Alih-alih mempermudah memasak, Bu Riama justru kuatir jika kompor modern itu akan meledak jika digunakan. Jadi ini adalah ciri khas yang tak pernah berubah selama 38 tahun warung ini berdiri. Dan menurut para pelanggan, rasa masakan dengan kompor arang ini menjadi lebih enak dan sedap.
Selain itu cara memasak ayam goreng juga menjadi salah satu faktor keunikan disini. Tak seperti pada umumnya ayam yang diungkep dulu sebelum digoreng, disini ayam hanya diberi tepung bumbu biasa dan tambahan garam dapur namun hasilnya bisa matang dan garing. Nyam
Awalnya Bu Riama membuka warung bubur jenang dan rujak di tahun 1970an lalu pada tahun 1982 beralih menjual nasi atas permintaan mahasiswa yang kala itu banyak bertempat di kos sekitar warung. Dengan harga yang terjangkau, tak heran bila saat itu Bu Riama bisa menjual hingga ratusan porsi masakan dalam sehari.

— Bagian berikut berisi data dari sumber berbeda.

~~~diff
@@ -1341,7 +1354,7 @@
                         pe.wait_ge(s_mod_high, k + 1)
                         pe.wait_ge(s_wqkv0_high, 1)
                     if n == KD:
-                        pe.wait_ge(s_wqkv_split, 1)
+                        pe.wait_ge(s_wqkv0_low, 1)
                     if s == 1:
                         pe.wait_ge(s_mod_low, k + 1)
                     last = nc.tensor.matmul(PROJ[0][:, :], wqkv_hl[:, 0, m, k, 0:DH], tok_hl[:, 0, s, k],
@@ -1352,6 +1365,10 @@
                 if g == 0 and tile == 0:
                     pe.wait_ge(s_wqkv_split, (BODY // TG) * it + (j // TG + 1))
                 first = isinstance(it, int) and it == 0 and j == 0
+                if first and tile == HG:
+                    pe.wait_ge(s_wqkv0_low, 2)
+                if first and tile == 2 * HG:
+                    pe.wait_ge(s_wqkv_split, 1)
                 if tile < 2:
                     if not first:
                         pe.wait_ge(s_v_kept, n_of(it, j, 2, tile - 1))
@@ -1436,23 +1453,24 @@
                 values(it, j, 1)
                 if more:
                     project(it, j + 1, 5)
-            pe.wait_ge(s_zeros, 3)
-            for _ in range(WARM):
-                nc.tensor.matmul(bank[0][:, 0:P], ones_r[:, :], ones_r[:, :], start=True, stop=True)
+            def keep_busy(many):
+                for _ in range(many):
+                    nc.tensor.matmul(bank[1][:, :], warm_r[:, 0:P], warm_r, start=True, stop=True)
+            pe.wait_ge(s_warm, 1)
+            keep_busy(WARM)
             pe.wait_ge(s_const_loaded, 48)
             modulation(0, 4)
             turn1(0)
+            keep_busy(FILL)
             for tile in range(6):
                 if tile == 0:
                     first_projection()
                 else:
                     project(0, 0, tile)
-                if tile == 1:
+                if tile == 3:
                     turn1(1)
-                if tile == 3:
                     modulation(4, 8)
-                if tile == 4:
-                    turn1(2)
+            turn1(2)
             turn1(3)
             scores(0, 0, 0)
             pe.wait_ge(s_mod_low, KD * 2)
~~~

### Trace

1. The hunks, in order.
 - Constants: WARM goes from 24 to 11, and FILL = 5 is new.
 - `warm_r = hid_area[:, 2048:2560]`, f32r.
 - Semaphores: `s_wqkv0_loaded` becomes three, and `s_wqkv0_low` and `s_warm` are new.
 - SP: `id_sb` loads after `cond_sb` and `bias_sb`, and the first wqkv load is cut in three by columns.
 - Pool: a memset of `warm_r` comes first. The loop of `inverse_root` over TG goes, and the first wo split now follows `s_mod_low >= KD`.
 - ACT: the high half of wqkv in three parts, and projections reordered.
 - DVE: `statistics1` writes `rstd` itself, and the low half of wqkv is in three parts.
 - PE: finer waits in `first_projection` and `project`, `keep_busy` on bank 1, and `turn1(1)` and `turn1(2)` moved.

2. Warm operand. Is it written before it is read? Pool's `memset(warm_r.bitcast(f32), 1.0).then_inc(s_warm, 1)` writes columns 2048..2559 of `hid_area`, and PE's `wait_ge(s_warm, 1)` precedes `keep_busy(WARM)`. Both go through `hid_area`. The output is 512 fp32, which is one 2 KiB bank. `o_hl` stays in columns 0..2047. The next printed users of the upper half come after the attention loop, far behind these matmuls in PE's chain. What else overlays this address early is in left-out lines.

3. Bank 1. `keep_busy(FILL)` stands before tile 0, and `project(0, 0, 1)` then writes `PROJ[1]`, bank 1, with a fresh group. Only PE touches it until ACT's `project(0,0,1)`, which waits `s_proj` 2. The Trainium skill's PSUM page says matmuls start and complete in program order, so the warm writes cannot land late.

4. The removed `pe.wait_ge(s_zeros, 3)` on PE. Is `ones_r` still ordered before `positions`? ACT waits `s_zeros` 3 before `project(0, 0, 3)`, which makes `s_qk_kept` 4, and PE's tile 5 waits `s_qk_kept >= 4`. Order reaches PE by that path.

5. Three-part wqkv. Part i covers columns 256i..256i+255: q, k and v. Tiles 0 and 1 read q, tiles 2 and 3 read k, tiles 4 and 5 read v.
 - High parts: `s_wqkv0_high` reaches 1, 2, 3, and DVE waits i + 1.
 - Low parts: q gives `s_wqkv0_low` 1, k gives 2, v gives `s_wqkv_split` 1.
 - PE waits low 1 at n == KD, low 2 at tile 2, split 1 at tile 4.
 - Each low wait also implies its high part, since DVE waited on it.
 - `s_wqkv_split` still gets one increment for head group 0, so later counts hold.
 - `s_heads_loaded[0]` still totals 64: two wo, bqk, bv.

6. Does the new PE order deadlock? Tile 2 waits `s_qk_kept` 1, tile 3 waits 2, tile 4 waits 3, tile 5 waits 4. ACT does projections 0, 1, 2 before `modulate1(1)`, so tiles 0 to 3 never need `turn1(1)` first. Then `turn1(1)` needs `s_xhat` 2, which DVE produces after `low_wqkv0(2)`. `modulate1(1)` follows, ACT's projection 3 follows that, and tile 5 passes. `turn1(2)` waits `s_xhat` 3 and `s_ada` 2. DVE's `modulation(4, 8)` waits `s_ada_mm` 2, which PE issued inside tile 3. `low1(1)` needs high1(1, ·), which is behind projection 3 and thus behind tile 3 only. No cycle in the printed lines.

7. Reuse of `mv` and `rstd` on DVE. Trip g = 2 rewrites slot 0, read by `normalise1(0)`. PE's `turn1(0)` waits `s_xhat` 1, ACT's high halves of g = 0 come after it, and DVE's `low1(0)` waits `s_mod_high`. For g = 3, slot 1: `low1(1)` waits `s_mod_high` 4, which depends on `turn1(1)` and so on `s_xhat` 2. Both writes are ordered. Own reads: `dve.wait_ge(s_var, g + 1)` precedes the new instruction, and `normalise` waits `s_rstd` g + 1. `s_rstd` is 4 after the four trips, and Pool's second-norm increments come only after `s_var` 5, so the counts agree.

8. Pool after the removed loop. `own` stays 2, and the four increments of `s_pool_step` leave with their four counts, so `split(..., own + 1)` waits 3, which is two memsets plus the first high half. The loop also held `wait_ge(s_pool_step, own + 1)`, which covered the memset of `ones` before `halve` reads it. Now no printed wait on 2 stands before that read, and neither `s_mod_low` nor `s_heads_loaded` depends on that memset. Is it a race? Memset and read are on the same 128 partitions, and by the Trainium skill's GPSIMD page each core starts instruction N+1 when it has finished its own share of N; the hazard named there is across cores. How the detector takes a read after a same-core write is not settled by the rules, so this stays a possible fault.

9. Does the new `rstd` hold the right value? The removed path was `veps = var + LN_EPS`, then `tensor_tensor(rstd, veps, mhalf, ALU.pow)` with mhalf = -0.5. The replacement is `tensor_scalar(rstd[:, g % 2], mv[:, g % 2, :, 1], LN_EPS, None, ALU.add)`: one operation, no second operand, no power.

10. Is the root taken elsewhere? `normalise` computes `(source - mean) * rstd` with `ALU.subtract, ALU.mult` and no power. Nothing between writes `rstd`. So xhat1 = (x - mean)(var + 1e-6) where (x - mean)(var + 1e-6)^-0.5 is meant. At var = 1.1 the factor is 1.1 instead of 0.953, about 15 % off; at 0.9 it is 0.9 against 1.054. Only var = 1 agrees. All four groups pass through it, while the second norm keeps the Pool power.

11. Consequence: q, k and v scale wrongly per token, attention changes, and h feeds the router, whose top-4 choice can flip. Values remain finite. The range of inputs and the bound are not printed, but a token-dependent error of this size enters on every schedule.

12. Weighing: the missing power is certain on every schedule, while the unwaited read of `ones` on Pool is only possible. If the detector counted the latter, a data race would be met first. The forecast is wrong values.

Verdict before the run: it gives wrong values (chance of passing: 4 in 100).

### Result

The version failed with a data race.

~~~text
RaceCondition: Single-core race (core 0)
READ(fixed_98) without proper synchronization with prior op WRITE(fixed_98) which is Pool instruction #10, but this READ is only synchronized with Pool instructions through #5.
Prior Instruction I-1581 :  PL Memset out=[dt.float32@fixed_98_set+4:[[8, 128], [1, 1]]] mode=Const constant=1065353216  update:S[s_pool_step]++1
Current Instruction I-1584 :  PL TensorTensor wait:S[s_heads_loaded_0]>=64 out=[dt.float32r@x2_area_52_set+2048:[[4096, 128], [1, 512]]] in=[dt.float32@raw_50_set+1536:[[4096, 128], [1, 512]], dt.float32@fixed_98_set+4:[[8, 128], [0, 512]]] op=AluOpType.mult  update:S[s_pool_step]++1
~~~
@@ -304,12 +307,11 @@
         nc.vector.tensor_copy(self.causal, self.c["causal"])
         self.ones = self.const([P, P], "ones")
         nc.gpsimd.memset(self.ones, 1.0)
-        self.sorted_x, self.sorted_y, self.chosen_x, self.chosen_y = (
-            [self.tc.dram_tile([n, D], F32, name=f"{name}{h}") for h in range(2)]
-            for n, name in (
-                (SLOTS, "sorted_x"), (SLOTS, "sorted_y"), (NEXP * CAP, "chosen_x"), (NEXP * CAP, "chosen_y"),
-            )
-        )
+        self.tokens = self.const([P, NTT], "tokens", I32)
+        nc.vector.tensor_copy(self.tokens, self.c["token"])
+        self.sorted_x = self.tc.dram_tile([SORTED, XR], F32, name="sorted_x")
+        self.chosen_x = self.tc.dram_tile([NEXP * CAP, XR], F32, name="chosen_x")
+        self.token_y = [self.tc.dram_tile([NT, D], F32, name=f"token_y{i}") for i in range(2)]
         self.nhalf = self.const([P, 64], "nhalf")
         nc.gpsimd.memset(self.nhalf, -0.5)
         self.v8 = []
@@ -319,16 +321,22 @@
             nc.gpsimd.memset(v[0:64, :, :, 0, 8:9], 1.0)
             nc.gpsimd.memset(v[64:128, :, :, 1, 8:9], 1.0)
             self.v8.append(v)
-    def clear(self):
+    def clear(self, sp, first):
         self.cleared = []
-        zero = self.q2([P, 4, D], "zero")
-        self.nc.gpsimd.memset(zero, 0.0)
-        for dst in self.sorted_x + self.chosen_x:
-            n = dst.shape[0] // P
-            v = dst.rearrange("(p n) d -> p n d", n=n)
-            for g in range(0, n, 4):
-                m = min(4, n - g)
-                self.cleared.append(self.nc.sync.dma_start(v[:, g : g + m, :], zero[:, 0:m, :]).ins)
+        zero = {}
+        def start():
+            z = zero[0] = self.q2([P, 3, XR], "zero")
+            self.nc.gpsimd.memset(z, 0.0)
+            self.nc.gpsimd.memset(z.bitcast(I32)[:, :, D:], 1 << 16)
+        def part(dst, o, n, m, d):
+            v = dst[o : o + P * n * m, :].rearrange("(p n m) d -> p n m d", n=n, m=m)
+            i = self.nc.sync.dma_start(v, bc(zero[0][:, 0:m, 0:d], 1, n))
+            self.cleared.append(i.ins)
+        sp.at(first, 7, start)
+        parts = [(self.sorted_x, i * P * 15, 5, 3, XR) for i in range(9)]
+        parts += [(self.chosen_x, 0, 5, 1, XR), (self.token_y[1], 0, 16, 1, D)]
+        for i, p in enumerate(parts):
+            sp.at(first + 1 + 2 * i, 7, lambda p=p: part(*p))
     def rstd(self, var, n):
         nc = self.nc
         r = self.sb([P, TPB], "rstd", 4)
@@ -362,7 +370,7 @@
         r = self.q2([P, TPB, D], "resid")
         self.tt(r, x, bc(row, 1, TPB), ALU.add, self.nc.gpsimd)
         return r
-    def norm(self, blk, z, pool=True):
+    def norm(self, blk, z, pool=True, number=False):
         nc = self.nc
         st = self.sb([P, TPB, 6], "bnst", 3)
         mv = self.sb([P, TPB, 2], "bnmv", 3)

Walaupun kini pembeli mahasiswa tak sebanyak dulu namun ternyata semakin banyak pelanggan dari kalangan kantor kabupaten Malang dan juga pegawai Bank yg terdapat di sekitar Kidul Dalem. Bahkan pemilik warung kini juga melayani pesan-kirim makan siang ke kantor-kantor lewat telepon.
Menu khas di warung gang buntu ini adalah nasi semur daging, nasi campur ayam goreng dan urap-urap , nasi sop dengan ayam goreng juga ada menu sate komoh yang gurih dan empuk. Selain itu tersedia pula mie goreng, dadar jagung, perkedel, bothok dan mendol sebagai menu pelengkap.
Sepeninggal Bu Riama pada tahun 1990, usaha ini lalu diteruskan oleh anak-anaknya ; Titik, Suyanto dan Kusmiati. Setiap pagi Bu Kusmiati bertugas berbelanja di Pasar Kebalen yang tak jauh dari rumahnya untuk membeli bahan baku masakan berupa sayur dan ayam potong.